A model that verified yesterday fails today. Most often: Sigstore’s certificate is short-lived and the Rekor log entry’s inclusion proof requires a fresh timestamp. Make sure your verifier connects to Rekor (--rekor-url if you’re not using the public instance) and your environment’s CA bundle is up to date.

8.2 Kyverno policy admits unsigned models

The policy validationFailureAction: Audit only logs violations rather than blocking. Make sure your production environment uses Enforce. Common mistake when copying a policy from staging.

8.3 SBOM generation OOMs

A model with millions of parameters and a multi-GB training set can produce a CycloneDX SBOM that takes hundreds of MB to generate, mostly from naive serialization. Use streaming JSON writers and aggregate dataset components instead of listing every file.

9. Wrapping Up

ML supply chain security in 2025 has the same shape as software supply chain security circa 2022: the tools are there, the patterns are there, and what’s missing is operational discipline. Sign every artifact, attach an SBOM, verify at every consumer, and refuse to run anything that doesn’t pass. The hardest part is organizational, not technical.

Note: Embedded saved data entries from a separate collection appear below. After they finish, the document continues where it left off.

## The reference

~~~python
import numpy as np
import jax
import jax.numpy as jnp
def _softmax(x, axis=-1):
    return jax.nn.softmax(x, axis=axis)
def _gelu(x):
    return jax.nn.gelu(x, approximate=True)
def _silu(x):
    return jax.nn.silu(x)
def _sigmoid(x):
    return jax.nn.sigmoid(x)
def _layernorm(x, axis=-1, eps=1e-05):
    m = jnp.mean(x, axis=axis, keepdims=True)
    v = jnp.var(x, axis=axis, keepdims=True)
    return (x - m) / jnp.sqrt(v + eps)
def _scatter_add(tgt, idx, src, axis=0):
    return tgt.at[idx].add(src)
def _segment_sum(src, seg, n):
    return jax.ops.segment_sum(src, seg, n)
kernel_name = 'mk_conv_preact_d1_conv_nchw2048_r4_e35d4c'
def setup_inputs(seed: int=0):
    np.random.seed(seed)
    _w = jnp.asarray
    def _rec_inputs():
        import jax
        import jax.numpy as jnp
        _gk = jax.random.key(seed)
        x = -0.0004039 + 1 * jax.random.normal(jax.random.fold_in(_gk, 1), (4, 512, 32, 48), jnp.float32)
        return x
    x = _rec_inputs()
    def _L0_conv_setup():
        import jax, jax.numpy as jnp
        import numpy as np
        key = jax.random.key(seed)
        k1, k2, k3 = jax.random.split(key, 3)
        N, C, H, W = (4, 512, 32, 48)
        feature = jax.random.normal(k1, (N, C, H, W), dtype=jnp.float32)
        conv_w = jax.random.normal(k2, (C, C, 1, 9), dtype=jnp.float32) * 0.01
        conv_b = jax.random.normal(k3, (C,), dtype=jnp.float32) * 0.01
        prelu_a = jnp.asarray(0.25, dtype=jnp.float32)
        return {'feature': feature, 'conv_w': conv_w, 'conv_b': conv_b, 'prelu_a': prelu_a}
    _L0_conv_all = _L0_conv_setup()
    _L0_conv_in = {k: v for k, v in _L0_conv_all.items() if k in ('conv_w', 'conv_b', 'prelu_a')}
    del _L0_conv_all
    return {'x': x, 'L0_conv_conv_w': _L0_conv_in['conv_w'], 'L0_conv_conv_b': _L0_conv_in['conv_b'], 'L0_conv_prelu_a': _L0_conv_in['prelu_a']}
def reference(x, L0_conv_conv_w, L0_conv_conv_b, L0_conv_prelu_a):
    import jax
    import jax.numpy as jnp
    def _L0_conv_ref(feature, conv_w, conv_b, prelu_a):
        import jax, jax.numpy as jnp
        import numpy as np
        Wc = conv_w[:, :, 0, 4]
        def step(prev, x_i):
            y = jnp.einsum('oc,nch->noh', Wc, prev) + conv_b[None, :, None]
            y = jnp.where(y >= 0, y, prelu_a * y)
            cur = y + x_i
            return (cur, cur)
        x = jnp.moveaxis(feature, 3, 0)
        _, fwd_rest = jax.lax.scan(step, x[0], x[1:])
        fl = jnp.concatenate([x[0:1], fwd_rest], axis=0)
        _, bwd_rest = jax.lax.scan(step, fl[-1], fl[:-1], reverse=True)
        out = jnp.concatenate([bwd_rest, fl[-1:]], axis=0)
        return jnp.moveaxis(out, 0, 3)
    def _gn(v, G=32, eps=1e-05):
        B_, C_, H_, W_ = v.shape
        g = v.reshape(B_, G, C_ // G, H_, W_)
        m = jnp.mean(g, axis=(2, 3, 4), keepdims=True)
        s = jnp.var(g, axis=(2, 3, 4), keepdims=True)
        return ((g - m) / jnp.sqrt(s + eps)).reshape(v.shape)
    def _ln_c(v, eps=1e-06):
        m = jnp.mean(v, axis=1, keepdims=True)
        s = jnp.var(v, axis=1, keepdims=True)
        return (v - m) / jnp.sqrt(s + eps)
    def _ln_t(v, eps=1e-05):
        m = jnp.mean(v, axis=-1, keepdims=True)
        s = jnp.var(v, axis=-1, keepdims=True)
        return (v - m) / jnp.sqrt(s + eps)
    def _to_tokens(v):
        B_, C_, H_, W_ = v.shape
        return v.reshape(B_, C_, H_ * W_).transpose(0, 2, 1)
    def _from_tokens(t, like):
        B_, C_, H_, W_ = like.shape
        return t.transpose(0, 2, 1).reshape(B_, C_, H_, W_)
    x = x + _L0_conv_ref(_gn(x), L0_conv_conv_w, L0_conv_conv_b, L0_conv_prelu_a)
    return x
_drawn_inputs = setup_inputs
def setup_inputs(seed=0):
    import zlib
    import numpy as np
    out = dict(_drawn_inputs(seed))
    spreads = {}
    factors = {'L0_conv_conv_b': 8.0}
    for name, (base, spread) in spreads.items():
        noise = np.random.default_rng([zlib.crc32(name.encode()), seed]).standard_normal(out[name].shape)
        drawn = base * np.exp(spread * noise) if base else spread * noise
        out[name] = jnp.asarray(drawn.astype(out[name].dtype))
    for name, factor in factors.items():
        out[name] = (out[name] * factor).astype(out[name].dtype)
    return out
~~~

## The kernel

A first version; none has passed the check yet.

The signature-and-attestation pattern composes nicely with the other security layers in this series. Combined with the DevSecOps pipeline for producing signed artifacts and Kyverno policies for enforcement, you have a coherent story for “this model is the one we think it is, trained on data we authorized, with quality and safety we measured.”

For more reading, the Sigstore documentation covers signing and verification in depth, the CycloneDX ML-BOM spec describes the SBOM schema, and the in-toto attestation spec is the underlying standard. This closes out the September security series; the next series picks up with hands-on agent engineering.